= NCAA University Division =

The NCAA University Division was a historic subdivision of the National Collegiate Athletic Association (NCAA) consisting of member schools competing at the highest level of college sports. The University Division was first established as a basis for determining eligibility to participate in the 1957 NCAA University Division basketball tournament. It was replaced in 1973 with the creation of NCAA Division I.

==Origin==
The University Division began for purposes of college basketball. In August 1956, NCAA executive director Walter Byers announced that, starting in 1957, the NCAA would hold separate basketball tournaments for major schools and smaller colleges. Approximately 156 major schools competing in the "University Division" would compete for 24 spots in the University Division tournament, while 285 smaller schools in the "College Division" would compete for 32 spots in a separate tournament.

From its inception, the University Division included all member schools in NCAA-allied conferences, and champions of those conferences automatically qualified to participate in the NCAA University Division basketball tournament. The original allied conferences were:

- Atlantic Coast Conference
- Big Seven Conference
- Big Ten Conference
- Border Conference
- Ivy League
- Metropolitan New York Conference
- Mid-American Conference
- Missouri Valley Conference
- Mountain States Conference
- Ohio Valley Conference
- Pacific Coast Conference
- Southeastern Conference
- Southern Conference
- Southwest Conference
- West Coast Athletic Conference

The first separate "University Division" basketball tournament was held in March 1957.

By December 1957, the ranks of the University Division expanded to 179 universities and colleges.

==Extension to football==
While the University Division was initially created as a basis for determining eligibility for the basketball tournament, the concept was extended to college football as well. As of 1962, 140 college football teams were recognized as being part of the "University Division" for purposes of football, while another 370 schools were in the "College Division". In 1963, the NCAA began holding regional football championships within the College Division. At that time, 120 of the 419 NCAA football programs were classified as being part of the University Division.

Classification into the University Division for purposes of basketball was broader and included more schools than for purposes of football. For purposes of football, and unlike basketball, classification into the University Division was not automatic based on conference membership.

===Changes in status===
For purposes of football, the ranks of the University Division evolved from year to year.

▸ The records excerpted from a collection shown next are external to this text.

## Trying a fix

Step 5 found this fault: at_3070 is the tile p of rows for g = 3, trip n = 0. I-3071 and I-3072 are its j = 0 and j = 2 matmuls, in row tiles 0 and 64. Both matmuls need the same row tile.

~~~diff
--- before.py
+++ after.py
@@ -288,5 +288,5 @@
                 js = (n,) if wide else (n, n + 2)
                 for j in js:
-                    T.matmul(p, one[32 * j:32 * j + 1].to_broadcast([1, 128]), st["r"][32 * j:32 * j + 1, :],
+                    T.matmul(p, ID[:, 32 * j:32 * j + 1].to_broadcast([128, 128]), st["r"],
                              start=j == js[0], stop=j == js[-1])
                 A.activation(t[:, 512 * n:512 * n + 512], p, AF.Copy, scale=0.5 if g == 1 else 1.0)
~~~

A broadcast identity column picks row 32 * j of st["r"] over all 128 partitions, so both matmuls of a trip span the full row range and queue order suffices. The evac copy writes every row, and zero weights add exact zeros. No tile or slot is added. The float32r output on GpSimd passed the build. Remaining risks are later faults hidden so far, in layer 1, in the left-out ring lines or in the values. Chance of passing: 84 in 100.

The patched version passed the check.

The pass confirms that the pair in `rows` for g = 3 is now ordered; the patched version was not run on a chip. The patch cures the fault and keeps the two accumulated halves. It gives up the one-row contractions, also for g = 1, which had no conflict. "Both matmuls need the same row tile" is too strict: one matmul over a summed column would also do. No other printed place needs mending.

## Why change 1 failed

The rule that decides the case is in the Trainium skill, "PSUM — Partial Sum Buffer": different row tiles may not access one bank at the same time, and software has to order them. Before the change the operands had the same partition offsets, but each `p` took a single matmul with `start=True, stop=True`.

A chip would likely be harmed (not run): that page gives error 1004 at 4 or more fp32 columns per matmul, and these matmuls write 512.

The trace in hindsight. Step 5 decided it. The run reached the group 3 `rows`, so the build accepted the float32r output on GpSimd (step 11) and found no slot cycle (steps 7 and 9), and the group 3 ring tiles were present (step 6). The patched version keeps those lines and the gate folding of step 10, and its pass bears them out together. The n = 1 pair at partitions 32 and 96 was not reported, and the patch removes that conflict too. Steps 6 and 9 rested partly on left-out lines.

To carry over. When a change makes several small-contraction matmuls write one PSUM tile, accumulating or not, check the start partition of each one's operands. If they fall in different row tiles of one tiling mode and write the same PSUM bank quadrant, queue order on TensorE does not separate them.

Promotion of football programs to the University Division Annual was determined in earlier years by members of the American Football Writers Association, and in later years by an NCAA sanctioning committee. Annual changes in the University Division football membership include the following:

- 1962: Buffalo, Kent State, and Marshall were promoted to the University Division. There were 140 teams playing football in the University Division.
- 1963: Out of 419 NCAA member schools, only 120 football programs were part of the University Division.
- 1967: Idaho and Pacific (CA) were involuntarily dropped to the College Division; both were elevated two years later.
- 1968: Ball State was elevated to the University Division.
- 1969: Northern Illinois and San Diego State were admitted to the University Division, while Idaho and Pacific (CA) returned after two years in the College Division. The promotions increased the University Division to 118 teams for football.
- 1970: The University Division remained stable at 118 teams. The NCAA Football Statistics and Classification Committee recommended that a College Division team not be elevated unless it includes at least five major-college opponents on its upcoming season schedule.
- 1971: Temple and Texas–Arlington were elevated to the University Division.
- 1972: Long Beach State and Tampa were elevated to the University Division.